DATA PROVIDED:
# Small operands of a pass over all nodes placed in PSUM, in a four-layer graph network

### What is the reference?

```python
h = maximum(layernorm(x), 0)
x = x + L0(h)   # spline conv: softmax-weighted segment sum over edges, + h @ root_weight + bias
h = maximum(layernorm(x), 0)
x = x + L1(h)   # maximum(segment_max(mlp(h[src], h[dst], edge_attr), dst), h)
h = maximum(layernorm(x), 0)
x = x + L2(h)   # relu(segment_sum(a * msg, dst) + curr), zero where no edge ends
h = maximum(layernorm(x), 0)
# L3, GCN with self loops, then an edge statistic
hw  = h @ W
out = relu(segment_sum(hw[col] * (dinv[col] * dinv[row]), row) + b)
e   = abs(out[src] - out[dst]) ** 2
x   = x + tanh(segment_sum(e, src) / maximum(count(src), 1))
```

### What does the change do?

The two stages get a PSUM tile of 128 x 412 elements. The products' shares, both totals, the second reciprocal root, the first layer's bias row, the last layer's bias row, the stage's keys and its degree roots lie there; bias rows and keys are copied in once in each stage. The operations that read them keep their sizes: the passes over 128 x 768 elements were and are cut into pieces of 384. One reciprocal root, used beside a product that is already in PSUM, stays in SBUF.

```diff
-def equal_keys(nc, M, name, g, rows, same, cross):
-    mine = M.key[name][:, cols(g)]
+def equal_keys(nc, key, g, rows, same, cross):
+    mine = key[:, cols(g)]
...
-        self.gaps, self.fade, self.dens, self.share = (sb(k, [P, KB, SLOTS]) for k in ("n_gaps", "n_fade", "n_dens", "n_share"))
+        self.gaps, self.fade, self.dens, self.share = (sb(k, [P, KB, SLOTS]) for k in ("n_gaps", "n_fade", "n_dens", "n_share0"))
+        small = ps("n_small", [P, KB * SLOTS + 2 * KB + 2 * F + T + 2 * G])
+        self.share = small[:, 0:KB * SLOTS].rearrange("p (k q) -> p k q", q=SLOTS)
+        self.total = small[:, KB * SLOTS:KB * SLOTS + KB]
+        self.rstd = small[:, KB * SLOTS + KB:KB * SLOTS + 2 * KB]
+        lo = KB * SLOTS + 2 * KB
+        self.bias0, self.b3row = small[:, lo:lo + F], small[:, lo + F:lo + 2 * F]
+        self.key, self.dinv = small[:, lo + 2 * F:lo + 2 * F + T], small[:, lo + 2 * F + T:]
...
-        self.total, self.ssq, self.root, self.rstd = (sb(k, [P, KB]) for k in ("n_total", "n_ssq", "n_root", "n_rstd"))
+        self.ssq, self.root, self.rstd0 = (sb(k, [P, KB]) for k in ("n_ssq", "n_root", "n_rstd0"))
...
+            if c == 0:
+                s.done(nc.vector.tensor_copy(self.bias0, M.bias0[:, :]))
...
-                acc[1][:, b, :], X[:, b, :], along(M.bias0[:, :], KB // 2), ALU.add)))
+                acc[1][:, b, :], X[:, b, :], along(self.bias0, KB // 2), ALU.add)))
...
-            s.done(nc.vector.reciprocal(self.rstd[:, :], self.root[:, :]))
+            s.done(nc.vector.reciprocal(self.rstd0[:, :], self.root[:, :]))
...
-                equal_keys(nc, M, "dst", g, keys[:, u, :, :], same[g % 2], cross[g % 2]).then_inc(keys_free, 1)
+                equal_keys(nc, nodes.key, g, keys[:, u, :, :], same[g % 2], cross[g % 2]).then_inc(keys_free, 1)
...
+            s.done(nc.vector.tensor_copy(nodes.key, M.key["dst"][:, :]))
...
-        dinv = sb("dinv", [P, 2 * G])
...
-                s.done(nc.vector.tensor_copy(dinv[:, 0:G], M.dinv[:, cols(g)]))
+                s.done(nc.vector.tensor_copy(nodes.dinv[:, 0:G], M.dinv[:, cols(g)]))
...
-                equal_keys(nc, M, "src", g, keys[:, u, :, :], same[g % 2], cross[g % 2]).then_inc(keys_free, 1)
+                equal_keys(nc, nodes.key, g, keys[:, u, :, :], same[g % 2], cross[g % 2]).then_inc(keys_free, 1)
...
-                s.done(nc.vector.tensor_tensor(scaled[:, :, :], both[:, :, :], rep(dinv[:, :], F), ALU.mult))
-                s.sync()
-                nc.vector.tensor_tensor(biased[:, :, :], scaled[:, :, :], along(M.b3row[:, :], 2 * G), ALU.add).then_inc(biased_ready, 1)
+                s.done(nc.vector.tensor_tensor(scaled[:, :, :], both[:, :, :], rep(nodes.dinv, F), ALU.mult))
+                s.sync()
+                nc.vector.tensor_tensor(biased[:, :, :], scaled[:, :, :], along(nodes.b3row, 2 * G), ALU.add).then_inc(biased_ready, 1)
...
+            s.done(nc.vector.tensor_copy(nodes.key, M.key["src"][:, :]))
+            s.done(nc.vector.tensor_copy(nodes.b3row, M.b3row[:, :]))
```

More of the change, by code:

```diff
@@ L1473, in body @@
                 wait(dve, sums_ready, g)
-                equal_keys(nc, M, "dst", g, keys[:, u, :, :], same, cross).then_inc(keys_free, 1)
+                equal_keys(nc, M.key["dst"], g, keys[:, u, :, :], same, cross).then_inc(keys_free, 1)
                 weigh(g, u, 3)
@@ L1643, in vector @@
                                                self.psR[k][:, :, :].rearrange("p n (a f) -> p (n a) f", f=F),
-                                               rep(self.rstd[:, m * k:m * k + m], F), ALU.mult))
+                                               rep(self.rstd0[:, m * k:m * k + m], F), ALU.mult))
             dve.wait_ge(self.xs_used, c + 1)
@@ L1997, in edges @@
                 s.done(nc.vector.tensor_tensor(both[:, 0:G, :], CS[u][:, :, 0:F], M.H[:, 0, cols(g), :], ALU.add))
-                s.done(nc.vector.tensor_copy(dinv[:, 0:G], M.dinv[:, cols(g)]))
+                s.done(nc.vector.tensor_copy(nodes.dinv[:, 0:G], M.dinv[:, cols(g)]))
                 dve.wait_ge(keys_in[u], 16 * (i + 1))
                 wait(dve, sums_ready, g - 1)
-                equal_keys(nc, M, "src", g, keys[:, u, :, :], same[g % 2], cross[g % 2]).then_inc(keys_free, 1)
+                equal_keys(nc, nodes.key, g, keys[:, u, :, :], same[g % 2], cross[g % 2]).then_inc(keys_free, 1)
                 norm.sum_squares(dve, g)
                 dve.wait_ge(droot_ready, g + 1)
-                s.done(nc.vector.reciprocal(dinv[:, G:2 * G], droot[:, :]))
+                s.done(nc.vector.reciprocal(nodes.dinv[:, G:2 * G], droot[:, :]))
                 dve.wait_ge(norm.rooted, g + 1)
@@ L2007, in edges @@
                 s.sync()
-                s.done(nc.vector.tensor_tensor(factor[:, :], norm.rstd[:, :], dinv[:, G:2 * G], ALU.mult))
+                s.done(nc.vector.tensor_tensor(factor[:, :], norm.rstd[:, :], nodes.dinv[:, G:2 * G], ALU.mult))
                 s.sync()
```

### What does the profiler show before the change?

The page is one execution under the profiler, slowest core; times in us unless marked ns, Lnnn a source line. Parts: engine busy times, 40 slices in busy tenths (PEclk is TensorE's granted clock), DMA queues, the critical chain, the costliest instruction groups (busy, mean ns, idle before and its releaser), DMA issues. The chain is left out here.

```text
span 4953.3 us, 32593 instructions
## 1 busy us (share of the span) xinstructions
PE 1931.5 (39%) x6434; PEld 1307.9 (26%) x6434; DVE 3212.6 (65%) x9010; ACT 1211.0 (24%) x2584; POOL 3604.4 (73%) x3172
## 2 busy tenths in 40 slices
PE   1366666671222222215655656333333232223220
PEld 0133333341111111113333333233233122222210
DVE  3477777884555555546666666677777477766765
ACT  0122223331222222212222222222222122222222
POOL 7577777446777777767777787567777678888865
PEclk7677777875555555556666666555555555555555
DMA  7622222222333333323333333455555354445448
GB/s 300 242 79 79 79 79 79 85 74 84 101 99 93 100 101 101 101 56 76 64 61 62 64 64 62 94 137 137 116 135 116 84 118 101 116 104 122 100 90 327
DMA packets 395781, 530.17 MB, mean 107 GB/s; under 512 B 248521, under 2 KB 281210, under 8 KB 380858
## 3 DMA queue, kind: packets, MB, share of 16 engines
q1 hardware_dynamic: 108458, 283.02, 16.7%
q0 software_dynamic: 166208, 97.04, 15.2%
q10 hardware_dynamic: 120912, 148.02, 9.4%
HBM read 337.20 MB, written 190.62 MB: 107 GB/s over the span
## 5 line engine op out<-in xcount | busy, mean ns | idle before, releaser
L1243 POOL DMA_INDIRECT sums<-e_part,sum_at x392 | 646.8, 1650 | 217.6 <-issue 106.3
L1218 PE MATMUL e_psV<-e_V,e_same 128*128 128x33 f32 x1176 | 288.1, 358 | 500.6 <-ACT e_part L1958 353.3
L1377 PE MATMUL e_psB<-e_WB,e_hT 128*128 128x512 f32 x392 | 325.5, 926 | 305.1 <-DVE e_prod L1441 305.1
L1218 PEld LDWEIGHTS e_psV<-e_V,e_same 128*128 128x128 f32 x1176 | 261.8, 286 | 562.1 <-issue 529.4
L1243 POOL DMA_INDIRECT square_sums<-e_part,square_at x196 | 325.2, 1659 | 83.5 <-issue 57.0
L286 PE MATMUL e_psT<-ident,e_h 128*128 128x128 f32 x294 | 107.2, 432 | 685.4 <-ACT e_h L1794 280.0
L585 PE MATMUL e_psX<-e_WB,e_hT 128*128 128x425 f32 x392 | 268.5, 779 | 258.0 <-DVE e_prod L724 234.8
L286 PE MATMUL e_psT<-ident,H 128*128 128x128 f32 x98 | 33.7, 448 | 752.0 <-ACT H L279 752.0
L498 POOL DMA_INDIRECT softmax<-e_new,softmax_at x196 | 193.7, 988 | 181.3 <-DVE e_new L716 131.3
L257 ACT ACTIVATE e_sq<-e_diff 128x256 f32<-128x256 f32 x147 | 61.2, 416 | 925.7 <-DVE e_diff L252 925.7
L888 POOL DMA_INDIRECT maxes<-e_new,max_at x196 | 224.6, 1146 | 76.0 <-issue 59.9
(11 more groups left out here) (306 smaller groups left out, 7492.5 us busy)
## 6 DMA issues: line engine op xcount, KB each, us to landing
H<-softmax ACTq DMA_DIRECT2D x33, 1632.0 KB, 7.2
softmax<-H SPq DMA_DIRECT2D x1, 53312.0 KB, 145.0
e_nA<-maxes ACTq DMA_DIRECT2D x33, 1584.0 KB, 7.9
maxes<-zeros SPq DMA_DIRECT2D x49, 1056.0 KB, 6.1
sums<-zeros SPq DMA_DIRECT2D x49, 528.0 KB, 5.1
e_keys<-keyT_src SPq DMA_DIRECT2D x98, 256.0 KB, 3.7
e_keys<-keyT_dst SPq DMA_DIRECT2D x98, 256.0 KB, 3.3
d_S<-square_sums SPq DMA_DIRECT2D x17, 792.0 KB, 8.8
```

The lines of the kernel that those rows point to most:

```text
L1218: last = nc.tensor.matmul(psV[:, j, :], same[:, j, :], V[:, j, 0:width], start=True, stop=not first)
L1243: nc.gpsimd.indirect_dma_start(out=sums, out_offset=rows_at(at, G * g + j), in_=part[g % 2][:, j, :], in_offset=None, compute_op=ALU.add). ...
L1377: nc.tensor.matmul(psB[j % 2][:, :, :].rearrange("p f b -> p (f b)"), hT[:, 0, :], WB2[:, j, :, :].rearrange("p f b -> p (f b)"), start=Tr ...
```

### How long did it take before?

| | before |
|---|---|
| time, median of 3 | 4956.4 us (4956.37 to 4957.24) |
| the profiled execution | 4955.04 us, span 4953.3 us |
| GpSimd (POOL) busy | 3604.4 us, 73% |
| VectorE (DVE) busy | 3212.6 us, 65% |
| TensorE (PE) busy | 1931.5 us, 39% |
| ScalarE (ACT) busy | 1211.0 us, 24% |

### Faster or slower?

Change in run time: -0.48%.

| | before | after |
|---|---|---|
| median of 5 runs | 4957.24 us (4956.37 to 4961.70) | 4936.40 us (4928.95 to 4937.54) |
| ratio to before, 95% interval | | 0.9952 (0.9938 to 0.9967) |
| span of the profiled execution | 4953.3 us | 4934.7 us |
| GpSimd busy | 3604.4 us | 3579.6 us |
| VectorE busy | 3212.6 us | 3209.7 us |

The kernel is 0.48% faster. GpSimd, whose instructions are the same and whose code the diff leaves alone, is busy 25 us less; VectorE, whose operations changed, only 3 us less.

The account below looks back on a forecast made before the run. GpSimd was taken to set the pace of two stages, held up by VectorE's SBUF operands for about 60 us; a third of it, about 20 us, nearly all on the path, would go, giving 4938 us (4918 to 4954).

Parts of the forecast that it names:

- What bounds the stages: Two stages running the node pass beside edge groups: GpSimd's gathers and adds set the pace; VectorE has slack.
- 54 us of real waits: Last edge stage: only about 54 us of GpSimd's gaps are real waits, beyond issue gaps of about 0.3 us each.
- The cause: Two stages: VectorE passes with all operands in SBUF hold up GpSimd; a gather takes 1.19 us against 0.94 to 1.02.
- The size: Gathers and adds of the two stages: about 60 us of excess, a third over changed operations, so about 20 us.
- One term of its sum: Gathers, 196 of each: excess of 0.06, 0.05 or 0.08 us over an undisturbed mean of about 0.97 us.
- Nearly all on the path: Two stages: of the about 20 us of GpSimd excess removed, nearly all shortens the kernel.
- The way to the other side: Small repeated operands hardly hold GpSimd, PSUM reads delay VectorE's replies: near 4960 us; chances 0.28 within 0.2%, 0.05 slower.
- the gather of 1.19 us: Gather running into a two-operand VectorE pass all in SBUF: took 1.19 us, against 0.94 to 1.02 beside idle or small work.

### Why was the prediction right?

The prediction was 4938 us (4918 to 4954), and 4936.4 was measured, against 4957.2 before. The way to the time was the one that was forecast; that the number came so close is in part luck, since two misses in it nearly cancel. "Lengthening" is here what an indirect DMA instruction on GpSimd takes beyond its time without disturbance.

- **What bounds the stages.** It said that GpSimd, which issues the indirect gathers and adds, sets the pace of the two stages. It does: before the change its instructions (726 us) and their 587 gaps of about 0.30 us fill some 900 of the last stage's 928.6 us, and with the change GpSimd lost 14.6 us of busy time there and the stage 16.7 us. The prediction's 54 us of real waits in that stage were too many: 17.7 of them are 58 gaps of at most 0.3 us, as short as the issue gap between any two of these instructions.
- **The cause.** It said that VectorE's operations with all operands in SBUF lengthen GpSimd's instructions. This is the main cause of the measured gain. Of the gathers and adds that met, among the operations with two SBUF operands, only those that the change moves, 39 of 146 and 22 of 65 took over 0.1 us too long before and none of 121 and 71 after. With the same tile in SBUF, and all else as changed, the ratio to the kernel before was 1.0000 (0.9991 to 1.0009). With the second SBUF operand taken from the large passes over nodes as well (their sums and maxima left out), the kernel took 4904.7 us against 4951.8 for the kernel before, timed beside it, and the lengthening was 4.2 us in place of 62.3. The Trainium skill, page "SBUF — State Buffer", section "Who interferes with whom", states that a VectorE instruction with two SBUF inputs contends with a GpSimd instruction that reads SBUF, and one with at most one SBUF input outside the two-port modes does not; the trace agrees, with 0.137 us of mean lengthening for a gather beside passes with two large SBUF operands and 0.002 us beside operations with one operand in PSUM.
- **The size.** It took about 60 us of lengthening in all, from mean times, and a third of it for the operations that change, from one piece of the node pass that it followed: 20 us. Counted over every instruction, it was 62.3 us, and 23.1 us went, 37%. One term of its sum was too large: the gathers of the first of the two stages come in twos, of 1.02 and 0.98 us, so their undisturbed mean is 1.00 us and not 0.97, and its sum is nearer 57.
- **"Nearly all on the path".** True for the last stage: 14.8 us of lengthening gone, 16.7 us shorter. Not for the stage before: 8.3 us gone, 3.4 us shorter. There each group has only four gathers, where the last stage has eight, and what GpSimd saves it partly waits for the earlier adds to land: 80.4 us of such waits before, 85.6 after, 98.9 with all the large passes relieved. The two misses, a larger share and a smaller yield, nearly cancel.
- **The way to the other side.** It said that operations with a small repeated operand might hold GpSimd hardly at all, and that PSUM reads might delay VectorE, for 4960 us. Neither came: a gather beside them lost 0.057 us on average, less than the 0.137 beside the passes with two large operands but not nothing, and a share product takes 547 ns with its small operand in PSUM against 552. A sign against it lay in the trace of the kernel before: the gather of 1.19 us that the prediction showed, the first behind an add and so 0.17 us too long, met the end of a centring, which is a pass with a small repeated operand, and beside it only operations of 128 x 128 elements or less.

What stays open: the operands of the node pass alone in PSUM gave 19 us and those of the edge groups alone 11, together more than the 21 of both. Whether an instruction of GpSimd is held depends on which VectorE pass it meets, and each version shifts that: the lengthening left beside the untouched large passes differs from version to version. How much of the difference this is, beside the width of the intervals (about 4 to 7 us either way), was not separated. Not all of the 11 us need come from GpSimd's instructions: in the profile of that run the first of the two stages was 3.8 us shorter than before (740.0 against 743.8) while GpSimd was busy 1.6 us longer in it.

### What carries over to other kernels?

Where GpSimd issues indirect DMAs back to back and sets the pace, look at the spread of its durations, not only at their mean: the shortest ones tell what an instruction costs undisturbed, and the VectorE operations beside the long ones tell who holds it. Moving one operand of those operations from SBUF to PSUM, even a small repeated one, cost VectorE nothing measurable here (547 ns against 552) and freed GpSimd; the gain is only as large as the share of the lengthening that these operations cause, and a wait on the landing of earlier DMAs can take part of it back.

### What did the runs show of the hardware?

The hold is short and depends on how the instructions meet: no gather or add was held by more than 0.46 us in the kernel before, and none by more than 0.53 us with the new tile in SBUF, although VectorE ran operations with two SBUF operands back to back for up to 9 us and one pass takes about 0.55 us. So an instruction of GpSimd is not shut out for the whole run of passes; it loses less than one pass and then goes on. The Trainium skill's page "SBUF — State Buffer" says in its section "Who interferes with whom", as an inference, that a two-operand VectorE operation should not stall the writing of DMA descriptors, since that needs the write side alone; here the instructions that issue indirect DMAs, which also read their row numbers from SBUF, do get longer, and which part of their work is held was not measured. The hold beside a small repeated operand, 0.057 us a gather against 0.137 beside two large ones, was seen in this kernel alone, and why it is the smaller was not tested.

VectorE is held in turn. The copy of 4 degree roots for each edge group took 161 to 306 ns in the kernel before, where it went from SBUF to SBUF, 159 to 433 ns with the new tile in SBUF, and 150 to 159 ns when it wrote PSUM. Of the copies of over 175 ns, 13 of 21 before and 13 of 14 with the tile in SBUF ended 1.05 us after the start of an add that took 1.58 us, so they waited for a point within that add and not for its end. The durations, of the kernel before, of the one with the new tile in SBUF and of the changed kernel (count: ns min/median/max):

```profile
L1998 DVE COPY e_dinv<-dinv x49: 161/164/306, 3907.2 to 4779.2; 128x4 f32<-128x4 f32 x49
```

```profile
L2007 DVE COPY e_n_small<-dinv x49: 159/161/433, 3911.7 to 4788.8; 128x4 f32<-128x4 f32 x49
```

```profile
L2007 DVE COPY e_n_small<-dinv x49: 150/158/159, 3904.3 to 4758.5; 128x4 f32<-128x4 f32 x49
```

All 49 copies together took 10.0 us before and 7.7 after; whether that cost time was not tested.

EXERCISE INSTRUCTIONS: Tell me how many lines of the records include the word "idle", replying with the number alone.

THE ANSWER: 3